§ Task directions:
All lines of the material that contain "would" must be copied out.

§ Given data:

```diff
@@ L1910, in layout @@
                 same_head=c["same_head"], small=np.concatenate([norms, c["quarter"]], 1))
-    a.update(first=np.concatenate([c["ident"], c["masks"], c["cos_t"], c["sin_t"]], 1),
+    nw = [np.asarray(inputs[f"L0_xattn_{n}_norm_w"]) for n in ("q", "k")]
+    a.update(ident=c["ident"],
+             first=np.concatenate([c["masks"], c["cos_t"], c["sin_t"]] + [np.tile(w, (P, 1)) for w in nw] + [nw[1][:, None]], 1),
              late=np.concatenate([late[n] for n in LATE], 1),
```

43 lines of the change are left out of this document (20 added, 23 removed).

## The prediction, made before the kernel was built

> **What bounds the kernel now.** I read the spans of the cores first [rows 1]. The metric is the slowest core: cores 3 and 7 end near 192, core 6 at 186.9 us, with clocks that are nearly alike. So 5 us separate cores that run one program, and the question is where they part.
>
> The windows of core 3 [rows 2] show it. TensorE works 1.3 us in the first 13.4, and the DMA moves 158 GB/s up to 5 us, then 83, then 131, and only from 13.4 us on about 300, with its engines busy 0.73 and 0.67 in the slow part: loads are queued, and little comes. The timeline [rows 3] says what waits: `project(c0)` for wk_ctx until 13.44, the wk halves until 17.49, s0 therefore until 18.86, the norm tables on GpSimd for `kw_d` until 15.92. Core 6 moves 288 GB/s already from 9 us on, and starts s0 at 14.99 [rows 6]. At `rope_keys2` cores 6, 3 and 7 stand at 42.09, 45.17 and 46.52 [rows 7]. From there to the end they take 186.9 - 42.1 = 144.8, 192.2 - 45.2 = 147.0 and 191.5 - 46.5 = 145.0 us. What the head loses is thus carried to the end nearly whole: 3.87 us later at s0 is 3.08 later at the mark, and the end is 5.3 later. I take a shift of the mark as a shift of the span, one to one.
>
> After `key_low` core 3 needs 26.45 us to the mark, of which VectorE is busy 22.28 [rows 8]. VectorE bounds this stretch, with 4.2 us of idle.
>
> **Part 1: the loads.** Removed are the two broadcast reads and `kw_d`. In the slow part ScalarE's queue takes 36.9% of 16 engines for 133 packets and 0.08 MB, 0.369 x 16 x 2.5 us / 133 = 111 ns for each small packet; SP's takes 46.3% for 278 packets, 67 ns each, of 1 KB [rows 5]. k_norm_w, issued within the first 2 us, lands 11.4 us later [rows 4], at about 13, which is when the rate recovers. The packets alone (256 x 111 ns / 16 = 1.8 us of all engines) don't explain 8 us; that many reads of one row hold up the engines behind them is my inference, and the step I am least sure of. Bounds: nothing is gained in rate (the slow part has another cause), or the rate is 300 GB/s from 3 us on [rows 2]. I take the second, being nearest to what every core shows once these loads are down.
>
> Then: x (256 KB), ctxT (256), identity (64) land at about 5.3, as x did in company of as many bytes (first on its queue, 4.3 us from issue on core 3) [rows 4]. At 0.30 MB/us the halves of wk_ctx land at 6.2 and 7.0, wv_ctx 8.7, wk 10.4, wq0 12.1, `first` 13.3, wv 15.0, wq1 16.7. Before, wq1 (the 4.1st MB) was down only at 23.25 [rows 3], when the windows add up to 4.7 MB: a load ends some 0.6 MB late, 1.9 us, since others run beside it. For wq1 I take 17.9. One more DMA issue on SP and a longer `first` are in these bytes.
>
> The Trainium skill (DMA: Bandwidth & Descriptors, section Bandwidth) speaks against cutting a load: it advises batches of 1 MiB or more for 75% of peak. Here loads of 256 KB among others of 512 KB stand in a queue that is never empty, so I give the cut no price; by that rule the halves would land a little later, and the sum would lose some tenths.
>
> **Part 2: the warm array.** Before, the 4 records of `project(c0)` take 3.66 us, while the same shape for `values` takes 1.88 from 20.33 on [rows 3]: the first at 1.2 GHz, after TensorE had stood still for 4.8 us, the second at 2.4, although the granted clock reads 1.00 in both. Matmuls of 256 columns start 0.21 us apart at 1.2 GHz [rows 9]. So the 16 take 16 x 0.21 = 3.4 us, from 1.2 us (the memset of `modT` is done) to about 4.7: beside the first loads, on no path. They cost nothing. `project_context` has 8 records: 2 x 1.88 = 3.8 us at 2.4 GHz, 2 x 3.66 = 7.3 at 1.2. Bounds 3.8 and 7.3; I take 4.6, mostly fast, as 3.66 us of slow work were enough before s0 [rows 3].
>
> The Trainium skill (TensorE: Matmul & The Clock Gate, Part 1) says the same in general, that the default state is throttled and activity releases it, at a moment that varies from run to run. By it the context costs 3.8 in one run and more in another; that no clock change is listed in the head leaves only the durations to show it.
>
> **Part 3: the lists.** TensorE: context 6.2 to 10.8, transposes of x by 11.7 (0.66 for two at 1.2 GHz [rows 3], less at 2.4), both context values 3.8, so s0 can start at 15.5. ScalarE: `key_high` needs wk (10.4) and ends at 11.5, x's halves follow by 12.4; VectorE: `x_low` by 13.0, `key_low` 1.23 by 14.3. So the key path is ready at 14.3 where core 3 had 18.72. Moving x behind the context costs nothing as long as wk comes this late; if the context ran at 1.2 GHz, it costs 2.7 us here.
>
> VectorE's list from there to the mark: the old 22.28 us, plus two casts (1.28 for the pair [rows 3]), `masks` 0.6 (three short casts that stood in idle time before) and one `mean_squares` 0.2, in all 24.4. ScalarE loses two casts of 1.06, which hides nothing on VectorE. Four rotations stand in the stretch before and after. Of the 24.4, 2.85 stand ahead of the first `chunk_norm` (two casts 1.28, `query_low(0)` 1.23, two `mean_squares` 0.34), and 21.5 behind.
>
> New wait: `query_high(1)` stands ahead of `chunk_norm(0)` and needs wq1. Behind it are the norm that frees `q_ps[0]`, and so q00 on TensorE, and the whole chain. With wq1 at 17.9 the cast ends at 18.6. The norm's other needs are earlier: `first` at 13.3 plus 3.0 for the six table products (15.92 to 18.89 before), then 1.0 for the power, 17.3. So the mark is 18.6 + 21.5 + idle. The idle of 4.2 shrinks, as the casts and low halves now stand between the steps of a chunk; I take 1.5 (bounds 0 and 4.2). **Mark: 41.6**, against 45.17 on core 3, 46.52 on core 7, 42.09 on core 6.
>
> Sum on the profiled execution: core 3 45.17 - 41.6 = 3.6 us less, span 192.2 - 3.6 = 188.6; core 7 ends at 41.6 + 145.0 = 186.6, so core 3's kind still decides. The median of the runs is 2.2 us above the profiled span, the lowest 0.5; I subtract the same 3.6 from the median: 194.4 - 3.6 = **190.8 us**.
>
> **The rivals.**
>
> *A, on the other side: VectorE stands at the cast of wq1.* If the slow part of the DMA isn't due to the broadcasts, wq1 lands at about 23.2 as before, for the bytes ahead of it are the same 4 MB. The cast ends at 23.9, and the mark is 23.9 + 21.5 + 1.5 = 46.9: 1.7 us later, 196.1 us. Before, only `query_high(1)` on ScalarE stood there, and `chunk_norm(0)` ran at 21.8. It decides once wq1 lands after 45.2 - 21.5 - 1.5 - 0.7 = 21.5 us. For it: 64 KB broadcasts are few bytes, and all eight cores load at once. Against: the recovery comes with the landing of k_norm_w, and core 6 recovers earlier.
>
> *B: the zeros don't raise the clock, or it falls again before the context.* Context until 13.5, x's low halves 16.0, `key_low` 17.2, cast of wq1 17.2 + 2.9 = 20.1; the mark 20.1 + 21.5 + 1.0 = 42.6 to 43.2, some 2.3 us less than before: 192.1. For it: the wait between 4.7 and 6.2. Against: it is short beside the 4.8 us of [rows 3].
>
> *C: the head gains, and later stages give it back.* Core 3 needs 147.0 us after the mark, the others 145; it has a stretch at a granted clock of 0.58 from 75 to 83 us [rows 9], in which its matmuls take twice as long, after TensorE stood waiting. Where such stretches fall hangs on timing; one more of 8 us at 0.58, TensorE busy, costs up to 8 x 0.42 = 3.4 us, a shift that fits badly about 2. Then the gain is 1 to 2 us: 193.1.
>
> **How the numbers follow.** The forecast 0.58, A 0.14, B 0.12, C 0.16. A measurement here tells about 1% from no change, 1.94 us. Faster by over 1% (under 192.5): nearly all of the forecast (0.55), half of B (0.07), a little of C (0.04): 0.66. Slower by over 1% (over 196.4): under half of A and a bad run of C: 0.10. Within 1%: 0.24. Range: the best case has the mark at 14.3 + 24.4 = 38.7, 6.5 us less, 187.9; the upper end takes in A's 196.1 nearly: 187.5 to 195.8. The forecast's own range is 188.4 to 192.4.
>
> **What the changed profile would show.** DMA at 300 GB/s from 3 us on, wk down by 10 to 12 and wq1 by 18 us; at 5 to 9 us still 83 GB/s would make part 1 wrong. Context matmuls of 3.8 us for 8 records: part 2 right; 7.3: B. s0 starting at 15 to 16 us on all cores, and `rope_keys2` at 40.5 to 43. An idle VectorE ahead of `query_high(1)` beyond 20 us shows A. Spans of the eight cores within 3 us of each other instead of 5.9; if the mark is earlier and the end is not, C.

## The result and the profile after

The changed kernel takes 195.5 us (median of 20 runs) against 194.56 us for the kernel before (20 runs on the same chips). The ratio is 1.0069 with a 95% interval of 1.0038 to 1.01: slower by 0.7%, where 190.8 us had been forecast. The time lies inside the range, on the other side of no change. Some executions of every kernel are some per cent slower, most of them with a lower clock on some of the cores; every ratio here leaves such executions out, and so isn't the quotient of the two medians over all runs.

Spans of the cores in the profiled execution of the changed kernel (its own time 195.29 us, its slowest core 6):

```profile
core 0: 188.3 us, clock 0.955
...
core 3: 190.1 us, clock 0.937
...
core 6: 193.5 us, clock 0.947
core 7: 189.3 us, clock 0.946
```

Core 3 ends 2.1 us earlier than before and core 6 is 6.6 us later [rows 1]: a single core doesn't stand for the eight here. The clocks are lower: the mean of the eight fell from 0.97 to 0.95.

§ Result of the task:
> The Trainium skill (DMA: Bandwidth & Descriptors, section Bandwidth) speaks against cutting a load: it advises batches of 1 MiB or more for 75% of peak. Here loads of 256 KB among others of 512 KB stand in a queue that is never empty, so I give the cut no price; by that rule the halves would land a little later, and the sum would lose some tenths.
> **What the changed profile would show.** DMA at 300 GB/s from 3 us on, wk down by 10 to 12 and wq1 by 18 us; at 5 to 9 us still 83 GB/s would make part 1 wrong. Context matmuls of 3.8 us for 8 records: part 2 right; 7.3: B. s0 starting at 15 to 16 us on all cores, and `rope_keys2` at 40.5 to 43. An idle VectorE ahead of `query_high(1)` beyond 20 us shows A. Spans of the eight cores within 3 us of each other instead of 5.9; if the mark is earlier and the end is not, C.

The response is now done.